27 Nisan 2014 Pazar

Touch of reality



Aslında azıcık bile suçluluk hissetmiyordum, bütün utanmazlığımla oturmuş, 5 yıl bekletmesinden sonra gelen adamı düşünüp, hangi şarkıları beraber mırıldanacağımızı düşünüyordum. Ama biraz önce mutluluğumu baltalamak isteyen diğer adam geldi ve o kadar tatlıydı ki, kimi seçeceğimi bilmiyorum. 4 yıl önce yaptığım yanlış seçimden çok pişman oldum ama şimdi olsa yine aynısını yaparım. Sadece ikisini birden yapmak isterdim. Yoksa seçtiğim şey, doğru olanıydı. Bu sene yine aynısıyla karşı karşıya kaldım ve kalbim ağrıyor ne seçeceğimi bilememekten. Sanırım daha kapalı anlatamazdım ama sizin anlamanız gereken de bu kadarı, seçemiyor olmam. Oysa hayatım boyunca çok net bir insan olmuşumdur. Hangisi benim için faydalıysa onu seçmişimdir, diğerlerini düşünmeden. Şimdi geriye bakıyorum ve bu kadar bencil olmaktan utanıyorum. Ve bunu en azından farkında olarak yapmış olsaydım diliyorum. Bencil olmak kötü bir şey ama hem bencil hem de bunun farkında olmadan hep kendinizi haklı çıkaran bir insansanız, bu vahim bir durum. Ne kadar bencil ve umursamaz olduğunuzu farketmeniz fazla zaman alıyor çünkü. Otomatik yazı denen bir şey varmış edebiyat dersinde duydum geçen. İşte! dedim. Benim blog yazmam bu işte. Çok fazla ders gördüm şimdiye kadar ama sadece edebiyatta ve sosyolojide çok fazla eğleniyorum, ilgimi çekiyor. Psikoloji dersine girdim sayılmaz, o yüzden o konu da bir şey diyemiyorum. Sizce bu beni nereye götürür? Hangi bölüme götürür? Çünkü HALA bölümler arasında da gidip geldiğim anlar oluyor. Bu yaşta böyle bir seçimi ellerime bırakmanız hiç de adil değil. Bunu her zaman büyük ve olgun olduğunu iddia eden ben söyledim bunu. Çünkü işime geldiğinde daha çocuk, gelmediğinde aklı başında ve olgun. Ve yazının tam burasında, iyi ki Seda var! dedim ve whatsappten ona cevap yazdım. Hayatımda tanıdığım en pozitif ve neşeli insan olur kendisi, ne söylersem söyleyeyim, ne olursa olsun gelir onun olumlu bir yanını bulur bana söyler ve beni dünyalar kadar mutlu eder. Onunla konuşmak öyle kolay ki. Beni her zaman dinliyor, anlıyor. Baze ona 3 gün cevap vermediğim oluyor. Ve kötü hissediyorum. Her seferinde bana kızıp saçmalama yoğunsun biliyorum yazıyor. Ve o böyle karşılık beklemeden her şeyi verdiğinde, ben de ona her şeyi vermek istiyorum. Ona dünyaları vermek istiyorum çünkü o bana dünyaları veriyor. Keşke erkek olsa lan kjbkjfg
Ha sonraaa... Lys matematik kitabı olarak fddyi almamanızı şiddetle öneriyorum. 2 soru çözebildim şimdiye kadar. Hayır zorluğundan değil, saçma!
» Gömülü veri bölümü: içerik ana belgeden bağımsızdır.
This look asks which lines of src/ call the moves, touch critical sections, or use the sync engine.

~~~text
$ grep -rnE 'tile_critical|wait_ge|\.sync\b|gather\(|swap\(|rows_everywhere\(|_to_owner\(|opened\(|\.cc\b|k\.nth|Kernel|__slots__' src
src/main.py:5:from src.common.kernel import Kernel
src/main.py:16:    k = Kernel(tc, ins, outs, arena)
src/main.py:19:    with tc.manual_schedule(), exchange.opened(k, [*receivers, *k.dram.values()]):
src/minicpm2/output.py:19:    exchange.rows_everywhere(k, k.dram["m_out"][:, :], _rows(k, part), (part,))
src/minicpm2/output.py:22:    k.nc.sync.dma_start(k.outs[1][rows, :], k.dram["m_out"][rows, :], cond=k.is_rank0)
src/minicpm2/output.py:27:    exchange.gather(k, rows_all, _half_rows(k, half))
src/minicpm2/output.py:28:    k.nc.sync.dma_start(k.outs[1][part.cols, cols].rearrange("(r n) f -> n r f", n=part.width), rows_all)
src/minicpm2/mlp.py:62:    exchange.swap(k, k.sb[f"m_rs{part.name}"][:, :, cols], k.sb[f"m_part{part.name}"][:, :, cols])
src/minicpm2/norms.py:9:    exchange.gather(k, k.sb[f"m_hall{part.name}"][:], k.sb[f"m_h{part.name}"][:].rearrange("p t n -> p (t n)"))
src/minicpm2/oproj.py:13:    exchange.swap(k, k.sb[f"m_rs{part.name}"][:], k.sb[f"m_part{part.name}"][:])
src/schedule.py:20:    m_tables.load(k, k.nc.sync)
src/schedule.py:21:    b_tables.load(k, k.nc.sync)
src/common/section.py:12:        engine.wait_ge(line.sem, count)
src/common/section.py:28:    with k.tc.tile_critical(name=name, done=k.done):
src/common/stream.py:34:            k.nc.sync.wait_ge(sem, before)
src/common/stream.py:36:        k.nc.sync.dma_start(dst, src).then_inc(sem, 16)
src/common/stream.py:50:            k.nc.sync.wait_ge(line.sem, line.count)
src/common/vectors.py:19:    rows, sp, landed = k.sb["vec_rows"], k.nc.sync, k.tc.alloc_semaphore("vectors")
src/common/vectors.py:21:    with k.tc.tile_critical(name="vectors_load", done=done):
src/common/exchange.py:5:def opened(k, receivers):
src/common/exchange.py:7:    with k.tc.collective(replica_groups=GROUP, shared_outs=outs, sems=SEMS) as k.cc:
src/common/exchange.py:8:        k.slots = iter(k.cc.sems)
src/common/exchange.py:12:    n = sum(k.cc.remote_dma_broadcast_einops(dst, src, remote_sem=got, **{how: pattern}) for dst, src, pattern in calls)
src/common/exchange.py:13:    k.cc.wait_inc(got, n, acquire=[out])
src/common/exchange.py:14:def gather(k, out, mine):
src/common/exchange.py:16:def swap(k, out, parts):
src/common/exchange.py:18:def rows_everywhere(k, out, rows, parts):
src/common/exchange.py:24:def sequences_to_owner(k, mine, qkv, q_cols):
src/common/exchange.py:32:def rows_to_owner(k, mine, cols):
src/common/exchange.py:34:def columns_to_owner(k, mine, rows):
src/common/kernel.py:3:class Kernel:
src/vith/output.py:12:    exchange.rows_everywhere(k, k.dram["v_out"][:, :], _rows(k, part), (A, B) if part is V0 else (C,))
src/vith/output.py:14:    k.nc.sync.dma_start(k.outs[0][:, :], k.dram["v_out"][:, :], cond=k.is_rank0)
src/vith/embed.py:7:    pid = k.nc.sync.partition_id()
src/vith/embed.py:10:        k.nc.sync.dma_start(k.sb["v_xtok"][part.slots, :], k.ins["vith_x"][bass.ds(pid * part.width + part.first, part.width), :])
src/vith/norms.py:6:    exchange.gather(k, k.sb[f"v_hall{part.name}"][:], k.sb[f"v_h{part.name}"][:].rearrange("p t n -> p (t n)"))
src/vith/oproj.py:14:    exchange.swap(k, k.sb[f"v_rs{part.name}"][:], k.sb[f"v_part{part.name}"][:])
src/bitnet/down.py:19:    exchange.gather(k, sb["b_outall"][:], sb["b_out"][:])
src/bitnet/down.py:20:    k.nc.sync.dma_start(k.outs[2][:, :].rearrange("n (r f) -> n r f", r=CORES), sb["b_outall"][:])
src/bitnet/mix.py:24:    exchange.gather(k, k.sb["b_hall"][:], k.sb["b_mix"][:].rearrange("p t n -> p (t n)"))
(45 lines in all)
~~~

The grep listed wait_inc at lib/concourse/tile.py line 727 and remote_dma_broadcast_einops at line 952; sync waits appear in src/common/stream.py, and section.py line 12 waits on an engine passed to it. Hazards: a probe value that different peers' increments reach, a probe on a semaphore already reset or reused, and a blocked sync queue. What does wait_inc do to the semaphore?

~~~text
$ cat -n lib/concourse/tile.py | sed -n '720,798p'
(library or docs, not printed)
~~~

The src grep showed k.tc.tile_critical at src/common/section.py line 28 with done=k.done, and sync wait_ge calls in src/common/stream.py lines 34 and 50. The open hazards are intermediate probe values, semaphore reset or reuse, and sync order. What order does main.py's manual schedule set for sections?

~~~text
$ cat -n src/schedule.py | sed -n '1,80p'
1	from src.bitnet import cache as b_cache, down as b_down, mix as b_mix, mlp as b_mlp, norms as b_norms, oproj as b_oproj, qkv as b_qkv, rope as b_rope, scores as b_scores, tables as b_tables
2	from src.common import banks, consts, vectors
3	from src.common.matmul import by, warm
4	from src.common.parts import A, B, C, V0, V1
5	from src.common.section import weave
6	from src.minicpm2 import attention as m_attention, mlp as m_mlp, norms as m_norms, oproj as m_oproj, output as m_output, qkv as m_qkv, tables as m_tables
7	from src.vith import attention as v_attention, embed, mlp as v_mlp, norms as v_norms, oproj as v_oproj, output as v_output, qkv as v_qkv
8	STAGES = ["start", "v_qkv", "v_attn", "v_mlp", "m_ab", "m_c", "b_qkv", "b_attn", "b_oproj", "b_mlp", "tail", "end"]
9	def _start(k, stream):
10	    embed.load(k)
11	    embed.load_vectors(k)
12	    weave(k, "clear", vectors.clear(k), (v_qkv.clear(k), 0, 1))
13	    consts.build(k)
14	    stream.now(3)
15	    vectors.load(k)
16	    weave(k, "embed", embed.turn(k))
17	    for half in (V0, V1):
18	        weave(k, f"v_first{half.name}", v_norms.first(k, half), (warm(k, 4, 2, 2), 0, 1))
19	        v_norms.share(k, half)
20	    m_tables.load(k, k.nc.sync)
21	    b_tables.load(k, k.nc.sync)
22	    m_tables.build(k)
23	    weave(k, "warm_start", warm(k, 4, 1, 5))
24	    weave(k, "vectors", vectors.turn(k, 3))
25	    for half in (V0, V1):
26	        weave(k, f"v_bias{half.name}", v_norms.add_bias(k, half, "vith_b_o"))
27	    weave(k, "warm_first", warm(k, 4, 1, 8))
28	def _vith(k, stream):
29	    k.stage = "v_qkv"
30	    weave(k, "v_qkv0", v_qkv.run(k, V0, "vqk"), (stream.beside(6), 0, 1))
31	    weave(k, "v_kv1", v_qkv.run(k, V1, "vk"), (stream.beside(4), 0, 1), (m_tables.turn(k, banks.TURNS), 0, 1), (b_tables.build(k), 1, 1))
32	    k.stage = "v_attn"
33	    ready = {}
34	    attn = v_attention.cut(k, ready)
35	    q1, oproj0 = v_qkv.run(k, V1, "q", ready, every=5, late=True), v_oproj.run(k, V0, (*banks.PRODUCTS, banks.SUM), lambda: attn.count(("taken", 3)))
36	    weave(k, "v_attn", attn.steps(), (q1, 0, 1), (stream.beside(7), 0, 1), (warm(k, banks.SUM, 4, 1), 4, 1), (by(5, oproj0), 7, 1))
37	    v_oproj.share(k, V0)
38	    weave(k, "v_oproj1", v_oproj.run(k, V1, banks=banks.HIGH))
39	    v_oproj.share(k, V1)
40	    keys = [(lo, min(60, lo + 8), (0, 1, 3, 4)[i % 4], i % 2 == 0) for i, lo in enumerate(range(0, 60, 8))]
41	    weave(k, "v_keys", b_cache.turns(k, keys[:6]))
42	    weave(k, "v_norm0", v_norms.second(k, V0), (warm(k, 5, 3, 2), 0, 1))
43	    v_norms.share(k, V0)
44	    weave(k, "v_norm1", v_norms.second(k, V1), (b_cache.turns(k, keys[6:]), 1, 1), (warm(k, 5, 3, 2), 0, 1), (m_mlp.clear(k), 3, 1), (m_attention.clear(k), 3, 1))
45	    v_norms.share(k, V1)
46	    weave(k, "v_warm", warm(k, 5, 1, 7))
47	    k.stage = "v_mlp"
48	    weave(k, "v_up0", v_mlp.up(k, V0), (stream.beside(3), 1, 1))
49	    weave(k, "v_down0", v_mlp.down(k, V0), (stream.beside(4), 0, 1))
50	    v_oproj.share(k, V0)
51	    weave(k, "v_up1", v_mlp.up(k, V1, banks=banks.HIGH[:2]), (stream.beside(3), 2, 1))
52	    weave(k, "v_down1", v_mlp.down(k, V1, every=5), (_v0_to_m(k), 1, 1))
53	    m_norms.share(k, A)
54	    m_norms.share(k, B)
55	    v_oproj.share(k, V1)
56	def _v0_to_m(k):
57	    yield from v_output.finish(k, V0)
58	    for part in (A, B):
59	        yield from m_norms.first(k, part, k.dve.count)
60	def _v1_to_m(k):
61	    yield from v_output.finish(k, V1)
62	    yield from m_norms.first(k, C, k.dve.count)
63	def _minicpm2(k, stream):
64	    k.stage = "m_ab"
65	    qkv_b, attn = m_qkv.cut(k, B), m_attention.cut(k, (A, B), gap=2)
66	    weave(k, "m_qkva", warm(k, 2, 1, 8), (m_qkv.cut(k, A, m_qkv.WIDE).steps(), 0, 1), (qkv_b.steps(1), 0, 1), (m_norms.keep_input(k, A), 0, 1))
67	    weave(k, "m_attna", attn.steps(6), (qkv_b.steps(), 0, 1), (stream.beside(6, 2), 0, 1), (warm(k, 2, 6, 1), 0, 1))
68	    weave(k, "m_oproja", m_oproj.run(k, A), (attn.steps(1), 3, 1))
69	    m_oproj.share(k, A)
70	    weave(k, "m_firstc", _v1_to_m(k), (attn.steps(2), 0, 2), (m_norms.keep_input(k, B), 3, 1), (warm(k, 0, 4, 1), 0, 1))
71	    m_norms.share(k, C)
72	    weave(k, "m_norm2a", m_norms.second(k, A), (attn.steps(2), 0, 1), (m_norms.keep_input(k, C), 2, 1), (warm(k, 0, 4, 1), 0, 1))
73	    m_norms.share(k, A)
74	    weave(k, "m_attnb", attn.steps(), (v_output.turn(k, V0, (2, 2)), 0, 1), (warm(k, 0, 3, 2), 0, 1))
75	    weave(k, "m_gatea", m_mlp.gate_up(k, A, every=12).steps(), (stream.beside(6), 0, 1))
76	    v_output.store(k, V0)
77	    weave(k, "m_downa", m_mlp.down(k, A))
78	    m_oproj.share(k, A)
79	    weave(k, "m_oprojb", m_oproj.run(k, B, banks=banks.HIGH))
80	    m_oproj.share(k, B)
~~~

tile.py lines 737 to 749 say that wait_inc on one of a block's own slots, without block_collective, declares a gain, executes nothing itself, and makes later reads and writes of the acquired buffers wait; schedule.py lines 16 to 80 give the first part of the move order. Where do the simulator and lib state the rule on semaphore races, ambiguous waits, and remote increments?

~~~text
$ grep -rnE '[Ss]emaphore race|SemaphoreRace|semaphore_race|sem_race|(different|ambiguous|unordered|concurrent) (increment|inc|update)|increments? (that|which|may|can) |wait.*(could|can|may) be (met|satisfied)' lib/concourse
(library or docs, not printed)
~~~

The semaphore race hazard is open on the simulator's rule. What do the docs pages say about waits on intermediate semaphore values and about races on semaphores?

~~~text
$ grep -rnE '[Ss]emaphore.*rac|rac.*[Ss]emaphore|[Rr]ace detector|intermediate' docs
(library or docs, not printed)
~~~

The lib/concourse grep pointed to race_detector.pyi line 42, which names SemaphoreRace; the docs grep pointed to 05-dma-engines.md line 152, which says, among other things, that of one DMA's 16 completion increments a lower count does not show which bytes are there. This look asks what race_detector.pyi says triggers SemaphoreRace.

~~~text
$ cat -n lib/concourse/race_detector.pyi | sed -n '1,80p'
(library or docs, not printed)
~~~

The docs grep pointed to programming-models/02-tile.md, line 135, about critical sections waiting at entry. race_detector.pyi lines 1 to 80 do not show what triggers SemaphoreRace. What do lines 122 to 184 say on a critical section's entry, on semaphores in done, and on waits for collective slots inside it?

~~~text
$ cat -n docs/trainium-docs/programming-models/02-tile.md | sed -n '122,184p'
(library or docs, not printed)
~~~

Bahsetmesem olmaz, hala Hannibal izlemediniz mi? Dizi olan? Harika bir yapım. Sanatsal.
3. sezon çekmeyip diziyi iptal ederlerse, aptallık olur. Çünkü ortaya koydukları şey başyapıt. Utanmadan 4 kere izledim ilk bölümü. Doyamıyorum ki 2.ye geçeyim. Tabii sezonlar bittikten sonra yaptım bunu.
Duymadım demeyin, TRAVIS GELİYOR.
Sınavlarımın ortasına koymuşlar konseri, hep bundan korkuyordum ama koşarak gideceğim.
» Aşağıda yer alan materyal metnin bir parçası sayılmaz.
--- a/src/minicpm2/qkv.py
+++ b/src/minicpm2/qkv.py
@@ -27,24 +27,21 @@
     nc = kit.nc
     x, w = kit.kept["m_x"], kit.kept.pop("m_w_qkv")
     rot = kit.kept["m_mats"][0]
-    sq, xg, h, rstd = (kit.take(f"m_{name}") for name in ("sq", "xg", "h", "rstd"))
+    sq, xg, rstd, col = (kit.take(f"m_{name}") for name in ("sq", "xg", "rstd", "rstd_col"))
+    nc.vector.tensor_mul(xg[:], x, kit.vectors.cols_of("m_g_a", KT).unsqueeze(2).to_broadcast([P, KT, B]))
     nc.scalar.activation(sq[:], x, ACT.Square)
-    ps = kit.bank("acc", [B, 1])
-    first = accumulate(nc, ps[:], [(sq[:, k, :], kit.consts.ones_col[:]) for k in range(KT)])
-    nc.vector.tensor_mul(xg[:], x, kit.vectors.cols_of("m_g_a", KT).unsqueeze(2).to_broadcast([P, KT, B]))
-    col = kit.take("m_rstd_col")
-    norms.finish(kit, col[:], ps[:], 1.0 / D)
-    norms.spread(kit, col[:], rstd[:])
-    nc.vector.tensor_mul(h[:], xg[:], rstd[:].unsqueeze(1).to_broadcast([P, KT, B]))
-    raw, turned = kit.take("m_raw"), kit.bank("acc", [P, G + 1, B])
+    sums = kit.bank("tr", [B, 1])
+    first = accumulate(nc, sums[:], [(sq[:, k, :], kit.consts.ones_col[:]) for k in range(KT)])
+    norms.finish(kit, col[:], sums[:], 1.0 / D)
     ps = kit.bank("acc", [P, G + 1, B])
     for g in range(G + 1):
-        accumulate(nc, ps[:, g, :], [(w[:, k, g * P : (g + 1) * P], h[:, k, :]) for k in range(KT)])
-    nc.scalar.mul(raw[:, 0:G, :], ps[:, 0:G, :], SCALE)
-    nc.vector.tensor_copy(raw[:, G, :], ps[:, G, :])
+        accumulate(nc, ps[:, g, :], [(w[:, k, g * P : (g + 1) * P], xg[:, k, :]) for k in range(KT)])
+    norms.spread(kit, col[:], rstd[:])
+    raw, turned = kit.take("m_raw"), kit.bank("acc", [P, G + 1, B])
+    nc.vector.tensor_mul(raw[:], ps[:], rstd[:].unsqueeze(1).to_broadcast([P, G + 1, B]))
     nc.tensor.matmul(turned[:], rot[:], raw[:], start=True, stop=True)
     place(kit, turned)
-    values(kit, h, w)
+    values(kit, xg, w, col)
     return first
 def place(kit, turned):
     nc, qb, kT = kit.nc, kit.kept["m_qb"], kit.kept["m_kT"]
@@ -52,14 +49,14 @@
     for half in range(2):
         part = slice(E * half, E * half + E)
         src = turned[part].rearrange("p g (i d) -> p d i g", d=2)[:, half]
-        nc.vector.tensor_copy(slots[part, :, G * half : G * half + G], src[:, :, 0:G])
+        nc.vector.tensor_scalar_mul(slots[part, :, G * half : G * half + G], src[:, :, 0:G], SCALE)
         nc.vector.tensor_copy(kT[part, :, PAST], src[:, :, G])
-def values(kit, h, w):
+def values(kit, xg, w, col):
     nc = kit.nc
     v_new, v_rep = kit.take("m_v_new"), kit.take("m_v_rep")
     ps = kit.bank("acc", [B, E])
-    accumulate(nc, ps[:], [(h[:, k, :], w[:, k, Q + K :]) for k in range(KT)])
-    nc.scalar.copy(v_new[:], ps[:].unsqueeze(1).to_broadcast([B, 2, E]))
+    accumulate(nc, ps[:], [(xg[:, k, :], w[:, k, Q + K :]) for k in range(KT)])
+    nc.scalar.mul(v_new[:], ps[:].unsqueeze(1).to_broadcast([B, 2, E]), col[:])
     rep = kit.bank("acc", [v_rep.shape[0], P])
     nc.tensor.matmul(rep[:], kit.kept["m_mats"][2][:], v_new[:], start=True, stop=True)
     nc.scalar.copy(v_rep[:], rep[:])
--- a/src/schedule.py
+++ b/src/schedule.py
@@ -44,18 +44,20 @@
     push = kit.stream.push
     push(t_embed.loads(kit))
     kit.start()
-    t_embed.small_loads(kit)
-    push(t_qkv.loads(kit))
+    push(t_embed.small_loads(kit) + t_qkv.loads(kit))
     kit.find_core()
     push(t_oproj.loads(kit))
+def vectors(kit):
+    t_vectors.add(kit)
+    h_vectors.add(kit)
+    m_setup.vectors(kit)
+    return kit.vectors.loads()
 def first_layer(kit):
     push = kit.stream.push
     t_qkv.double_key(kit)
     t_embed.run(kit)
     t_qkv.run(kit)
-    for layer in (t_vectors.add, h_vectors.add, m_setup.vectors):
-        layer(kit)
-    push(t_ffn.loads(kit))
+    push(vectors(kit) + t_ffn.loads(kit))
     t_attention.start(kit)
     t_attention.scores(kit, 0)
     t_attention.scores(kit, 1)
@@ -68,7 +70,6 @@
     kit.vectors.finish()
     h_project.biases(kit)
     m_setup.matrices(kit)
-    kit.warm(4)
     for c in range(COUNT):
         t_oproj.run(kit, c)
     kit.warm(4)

HIM GELİYOR. Kurban kessem yeridir. Bu ne kadar sevdiğimi açıklar umarım.
Bir de arctic monkeys gelse, şimdilik konser dileklerim tamam olacak. Daha çok istediğim grup var ama huzurla ölebilirim. Çok da içimde kalan kimse olmaz Alex'i de görürsem.
Iron Maiden gelebilir tekrar çekinmesin. Konser performansları tatmin edici olmasa da, başka seçenek yok.
Dershanede bütün sınıf seminer yapılmasına karşı çıkıyor olabilir ama beni inanamadığım kadar çok motive ediyor, iyi ki yapıyorlar, ben memnunum.
Almost Famous diye bir film indirdim, Essie'ciğimin favorisiymiş de, izleyen? Tumbs up or down?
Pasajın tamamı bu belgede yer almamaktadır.